Christidis v. First Pennsylvania Mortgage Trust , 717 F.2d 96, 99 (3d Cir. 1983) (citation omitted). Plaintiff alleges that Defendant knew that its patients' plan required it to collect certain charges and that Defendant did not collect these charges (Compl. ¶ 33, 34, 36-37). Plaintiff also contends that the claims submitted to it by Defendant contained misrepresentations as to whether the claims were eligible for coverage, Defendant intended for Plaintiff to rely on these misrepresentations, and Plaintiff did in fact rely on them by paying the claims (Id. ¶ 53-56). Finally, Plaintiff has alleged damages as a result of the misrepresentations (Id. ¶ 57). These allegations are sufficient to state a claim for fraud. Accordingly, Defendant's Motion to Dismiss is denied.

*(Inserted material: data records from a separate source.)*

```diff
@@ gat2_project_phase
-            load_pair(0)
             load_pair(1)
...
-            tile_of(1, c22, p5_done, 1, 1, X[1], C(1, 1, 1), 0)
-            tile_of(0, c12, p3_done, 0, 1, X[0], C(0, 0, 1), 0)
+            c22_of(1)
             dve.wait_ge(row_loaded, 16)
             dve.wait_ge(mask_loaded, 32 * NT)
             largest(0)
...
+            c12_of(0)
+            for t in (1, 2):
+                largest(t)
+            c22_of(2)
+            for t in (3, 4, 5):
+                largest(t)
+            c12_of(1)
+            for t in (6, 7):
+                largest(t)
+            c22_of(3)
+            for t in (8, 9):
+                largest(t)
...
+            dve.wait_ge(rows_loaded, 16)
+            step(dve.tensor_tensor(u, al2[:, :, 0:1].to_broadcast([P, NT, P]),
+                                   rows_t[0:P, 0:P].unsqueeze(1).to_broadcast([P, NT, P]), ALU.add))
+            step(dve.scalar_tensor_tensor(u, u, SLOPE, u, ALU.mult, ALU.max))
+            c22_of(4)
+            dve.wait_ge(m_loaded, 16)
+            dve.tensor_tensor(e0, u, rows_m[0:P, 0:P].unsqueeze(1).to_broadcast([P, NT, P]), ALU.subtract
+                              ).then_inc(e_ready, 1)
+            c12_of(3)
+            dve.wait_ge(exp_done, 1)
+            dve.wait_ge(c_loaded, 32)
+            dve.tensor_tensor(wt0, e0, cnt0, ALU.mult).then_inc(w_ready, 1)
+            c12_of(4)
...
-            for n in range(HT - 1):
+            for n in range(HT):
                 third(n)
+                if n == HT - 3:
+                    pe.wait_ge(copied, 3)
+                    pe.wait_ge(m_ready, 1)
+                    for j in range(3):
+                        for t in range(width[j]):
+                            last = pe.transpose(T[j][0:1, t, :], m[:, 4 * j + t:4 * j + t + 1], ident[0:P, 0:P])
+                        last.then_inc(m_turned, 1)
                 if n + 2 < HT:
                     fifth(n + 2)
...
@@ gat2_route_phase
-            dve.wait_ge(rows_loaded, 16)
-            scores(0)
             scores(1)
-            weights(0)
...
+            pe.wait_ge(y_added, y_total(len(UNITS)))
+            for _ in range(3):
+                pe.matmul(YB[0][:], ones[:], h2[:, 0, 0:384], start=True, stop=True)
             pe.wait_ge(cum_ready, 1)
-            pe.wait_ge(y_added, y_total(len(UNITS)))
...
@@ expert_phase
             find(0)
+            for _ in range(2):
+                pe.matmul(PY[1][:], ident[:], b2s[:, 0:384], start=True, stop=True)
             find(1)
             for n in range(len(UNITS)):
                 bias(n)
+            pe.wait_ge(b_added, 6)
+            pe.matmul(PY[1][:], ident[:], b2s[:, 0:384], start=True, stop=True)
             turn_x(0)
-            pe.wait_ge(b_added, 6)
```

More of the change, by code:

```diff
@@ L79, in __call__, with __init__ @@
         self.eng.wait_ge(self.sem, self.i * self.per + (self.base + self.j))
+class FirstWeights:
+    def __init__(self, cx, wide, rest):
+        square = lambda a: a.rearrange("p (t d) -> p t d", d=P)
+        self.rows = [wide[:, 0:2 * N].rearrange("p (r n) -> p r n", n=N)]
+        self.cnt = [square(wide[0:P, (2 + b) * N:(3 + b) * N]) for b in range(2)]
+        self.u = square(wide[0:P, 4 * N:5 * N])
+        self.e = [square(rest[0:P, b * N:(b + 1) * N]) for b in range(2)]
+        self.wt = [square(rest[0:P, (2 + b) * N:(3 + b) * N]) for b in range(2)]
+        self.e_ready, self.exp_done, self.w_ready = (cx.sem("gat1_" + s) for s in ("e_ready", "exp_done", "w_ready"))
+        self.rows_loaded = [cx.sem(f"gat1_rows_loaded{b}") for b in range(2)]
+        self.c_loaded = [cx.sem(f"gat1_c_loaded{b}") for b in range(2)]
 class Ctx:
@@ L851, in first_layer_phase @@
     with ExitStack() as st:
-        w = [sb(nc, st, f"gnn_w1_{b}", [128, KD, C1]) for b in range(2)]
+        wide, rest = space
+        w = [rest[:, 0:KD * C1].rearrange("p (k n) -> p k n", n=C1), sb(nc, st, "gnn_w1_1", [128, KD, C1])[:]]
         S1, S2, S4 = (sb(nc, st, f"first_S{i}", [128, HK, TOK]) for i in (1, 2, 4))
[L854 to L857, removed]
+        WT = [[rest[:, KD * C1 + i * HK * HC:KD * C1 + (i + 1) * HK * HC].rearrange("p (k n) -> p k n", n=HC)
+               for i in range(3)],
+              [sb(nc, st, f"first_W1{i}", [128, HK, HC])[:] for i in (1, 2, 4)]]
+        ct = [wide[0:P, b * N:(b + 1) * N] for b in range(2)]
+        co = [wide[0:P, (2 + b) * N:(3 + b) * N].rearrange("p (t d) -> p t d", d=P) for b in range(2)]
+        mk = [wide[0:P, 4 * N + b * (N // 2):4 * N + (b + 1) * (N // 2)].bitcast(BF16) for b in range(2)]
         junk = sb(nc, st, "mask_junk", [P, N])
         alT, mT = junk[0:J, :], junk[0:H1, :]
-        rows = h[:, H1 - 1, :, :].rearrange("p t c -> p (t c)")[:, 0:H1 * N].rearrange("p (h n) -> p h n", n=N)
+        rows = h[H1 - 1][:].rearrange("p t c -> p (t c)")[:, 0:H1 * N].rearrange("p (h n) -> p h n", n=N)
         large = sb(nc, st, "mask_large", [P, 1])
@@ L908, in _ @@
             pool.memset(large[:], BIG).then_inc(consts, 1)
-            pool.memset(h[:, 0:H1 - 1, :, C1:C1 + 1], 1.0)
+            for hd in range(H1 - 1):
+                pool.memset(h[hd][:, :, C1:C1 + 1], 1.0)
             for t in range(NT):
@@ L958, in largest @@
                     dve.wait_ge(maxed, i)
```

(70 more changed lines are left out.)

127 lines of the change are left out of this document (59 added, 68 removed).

c. Unjust Enrichment Claim

Defendant argues that Plaintiff has not set forth sufficient facts to state a claim for unjust enrichment. Unjust enrichment requires a plaintiff to allege that "(1) at plaintiffs expense (2) defendant received [a] benefit (3) under circumstances that would make it unjust for defendant to retain [the] benefit without paying for it." Snyder v. Farnam Companies. Inc. , 792 F.Supp.2d 712, 723-24 (D.N.J. 2011) (citation omitted). The premise of Plaintiffs Complaint is that Plaintiff mistakenly paid Defendant funds that it was not entitled to and that it would he unjust for Defendant to keep these funds. See remier Pork L.L.C. v. Westin, Inc., No. 07-1661 , 2008 WL 724352, at *14 (D.N.J. Mar. 17, 2008) (stating that unjust enrichment claims "involve either some direct relationship between the parties or a mistake on the part of the person conferring the benefit"). Therefore, Plaintiff has stated a claim for unjust enrichment and Defendant's Motion to Dismiss is denied.

IV. CONCLUSION

For the foregoing reasons, Defendants' Motion to Dismiss is denied. An appropriate order follows this Opinion.